Work instruction »
For the entries that follow, restate word for word the line containing "appears before each", the line containing "3. Operands of", and every line that lies between them.

Supplied material »
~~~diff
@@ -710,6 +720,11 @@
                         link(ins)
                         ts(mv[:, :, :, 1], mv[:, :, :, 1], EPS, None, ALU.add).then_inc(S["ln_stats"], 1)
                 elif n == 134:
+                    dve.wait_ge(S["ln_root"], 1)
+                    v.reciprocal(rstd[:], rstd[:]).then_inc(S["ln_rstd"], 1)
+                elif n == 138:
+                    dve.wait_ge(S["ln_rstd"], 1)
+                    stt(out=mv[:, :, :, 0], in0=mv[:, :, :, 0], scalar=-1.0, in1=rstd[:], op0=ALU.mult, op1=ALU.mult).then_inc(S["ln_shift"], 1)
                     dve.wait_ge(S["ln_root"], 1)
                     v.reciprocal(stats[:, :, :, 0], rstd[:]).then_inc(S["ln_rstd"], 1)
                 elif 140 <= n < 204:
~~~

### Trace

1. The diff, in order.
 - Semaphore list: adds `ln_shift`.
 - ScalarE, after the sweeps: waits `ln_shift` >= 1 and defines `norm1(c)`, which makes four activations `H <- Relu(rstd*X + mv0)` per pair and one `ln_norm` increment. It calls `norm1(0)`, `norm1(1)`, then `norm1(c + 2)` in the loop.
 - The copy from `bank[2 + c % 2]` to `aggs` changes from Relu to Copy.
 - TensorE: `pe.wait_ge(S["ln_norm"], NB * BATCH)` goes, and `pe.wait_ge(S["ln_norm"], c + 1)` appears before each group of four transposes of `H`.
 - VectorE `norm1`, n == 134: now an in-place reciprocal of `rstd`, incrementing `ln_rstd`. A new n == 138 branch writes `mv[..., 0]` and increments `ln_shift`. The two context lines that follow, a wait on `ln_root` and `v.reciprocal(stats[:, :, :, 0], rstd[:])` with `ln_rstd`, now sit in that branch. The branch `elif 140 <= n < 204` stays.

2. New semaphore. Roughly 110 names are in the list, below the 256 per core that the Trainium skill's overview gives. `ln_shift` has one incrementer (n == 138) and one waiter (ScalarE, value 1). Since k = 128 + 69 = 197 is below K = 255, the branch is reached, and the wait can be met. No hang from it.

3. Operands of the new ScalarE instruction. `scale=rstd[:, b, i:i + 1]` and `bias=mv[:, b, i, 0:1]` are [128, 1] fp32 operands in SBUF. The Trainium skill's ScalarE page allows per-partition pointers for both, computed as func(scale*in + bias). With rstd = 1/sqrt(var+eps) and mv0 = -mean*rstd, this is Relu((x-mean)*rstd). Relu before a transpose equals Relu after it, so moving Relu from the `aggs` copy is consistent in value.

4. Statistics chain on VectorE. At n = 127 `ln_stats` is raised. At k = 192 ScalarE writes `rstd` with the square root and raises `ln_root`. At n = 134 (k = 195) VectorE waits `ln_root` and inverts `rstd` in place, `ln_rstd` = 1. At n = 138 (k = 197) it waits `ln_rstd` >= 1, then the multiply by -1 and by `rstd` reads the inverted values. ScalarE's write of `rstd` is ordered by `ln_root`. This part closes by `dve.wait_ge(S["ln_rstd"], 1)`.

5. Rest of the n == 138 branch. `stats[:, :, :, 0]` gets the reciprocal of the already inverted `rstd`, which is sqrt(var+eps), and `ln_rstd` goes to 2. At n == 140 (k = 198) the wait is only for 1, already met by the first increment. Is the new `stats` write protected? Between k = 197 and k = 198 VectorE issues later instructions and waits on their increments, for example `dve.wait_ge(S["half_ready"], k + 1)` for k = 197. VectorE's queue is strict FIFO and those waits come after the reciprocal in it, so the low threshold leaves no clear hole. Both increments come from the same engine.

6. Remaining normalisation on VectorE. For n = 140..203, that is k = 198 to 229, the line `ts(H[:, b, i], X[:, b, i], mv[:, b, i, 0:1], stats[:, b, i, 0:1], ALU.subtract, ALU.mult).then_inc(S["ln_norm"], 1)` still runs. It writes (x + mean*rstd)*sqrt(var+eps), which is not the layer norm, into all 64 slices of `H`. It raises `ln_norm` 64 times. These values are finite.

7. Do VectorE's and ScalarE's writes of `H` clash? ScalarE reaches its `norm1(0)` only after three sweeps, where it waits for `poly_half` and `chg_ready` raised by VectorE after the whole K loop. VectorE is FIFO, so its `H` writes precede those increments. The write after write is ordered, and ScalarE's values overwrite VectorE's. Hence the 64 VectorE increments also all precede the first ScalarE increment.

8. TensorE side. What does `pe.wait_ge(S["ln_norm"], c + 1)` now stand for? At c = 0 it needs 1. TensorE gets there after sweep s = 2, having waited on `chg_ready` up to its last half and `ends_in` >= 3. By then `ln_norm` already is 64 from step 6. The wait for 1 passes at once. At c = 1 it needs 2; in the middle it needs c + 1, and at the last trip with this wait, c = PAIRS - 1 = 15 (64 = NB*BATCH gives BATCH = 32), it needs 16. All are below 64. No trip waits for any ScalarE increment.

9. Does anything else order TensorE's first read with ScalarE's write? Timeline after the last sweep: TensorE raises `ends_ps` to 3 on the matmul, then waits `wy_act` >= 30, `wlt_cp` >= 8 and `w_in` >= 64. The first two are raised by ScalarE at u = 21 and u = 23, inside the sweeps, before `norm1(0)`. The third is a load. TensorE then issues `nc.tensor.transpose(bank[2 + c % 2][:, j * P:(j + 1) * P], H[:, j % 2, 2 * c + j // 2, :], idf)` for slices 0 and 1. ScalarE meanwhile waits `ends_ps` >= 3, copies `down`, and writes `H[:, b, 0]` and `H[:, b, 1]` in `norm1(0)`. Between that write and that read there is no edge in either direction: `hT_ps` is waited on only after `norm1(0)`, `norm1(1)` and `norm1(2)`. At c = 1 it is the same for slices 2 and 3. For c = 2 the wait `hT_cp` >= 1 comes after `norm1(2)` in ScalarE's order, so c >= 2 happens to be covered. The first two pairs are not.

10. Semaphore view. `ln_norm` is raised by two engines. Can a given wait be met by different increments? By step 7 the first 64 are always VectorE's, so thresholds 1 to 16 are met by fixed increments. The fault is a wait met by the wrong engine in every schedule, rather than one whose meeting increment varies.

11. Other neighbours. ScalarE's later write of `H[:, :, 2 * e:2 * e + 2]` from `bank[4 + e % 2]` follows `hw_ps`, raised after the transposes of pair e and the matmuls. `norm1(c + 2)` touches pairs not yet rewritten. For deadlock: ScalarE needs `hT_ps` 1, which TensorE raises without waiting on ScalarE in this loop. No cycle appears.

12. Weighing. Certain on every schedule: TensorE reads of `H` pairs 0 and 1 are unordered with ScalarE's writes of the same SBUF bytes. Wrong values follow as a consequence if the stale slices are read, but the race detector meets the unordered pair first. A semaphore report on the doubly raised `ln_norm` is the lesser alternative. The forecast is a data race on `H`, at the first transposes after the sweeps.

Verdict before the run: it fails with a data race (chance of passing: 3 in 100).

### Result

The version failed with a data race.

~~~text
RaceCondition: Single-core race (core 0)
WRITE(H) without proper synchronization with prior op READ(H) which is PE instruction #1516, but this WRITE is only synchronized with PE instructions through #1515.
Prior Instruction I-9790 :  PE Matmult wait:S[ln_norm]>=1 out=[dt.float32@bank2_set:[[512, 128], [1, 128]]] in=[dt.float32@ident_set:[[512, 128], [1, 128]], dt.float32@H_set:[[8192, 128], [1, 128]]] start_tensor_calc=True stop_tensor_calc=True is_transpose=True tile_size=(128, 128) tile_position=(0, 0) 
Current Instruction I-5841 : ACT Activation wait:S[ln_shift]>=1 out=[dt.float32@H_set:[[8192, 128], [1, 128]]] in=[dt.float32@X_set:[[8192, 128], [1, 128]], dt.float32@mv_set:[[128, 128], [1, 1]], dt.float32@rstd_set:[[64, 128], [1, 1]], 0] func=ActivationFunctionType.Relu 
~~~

Solved problem »
 - TensorE: `pe.wait_ge(S["ln_norm"], NB * BATCH)` goes, and `pe.wait_ge(S["ln_norm"], c + 1)` appears before each group of four transposes of `H`.
 - VectorE `norm1`, n == 134: now an in-place reciprocal of `rstd`, incrementing `ln_rstd`. A new n == 138 branch writes `mv[..., 0]` and increments `ln_shift`. The two context lines that follow, a wait on `ln_root` and `v.reciprocal(stats[:, :, :, 0], rstd[:])` with `ln_rstd`, now sit in that branch. The branch `elif 140 <= n < 204` stays.

2. New semaphore. Roughly 110 names are in the list, below the 256 per core that the Trainium skill's overview gives. `ln_shift` has one incrementer (n == 138) and one waiter (ScalarE, value 1). Since k = 128 + 69 = 197 is below K = 255, the branch is reached, and the wait can be met. No hang from it.

3. Operands of the new ScalarE instruction. `scale=rstd[:, b, i:i + 1]` and `bias=mv[:, b, i, 0:1]` are [128, 1] fp32 operands in SBUF. The Trainium skill's ScalarE page allows per-partition pointers for both, computed as func(scale*in + bias). With rstd = 1/sqrt(var+eps) and mv0 = -mean*rstd, this is Relu((x-mean)*rstd). Relu before a transpose equals Relu after it, so moving Relu from the `aggs` copy is consistent in value.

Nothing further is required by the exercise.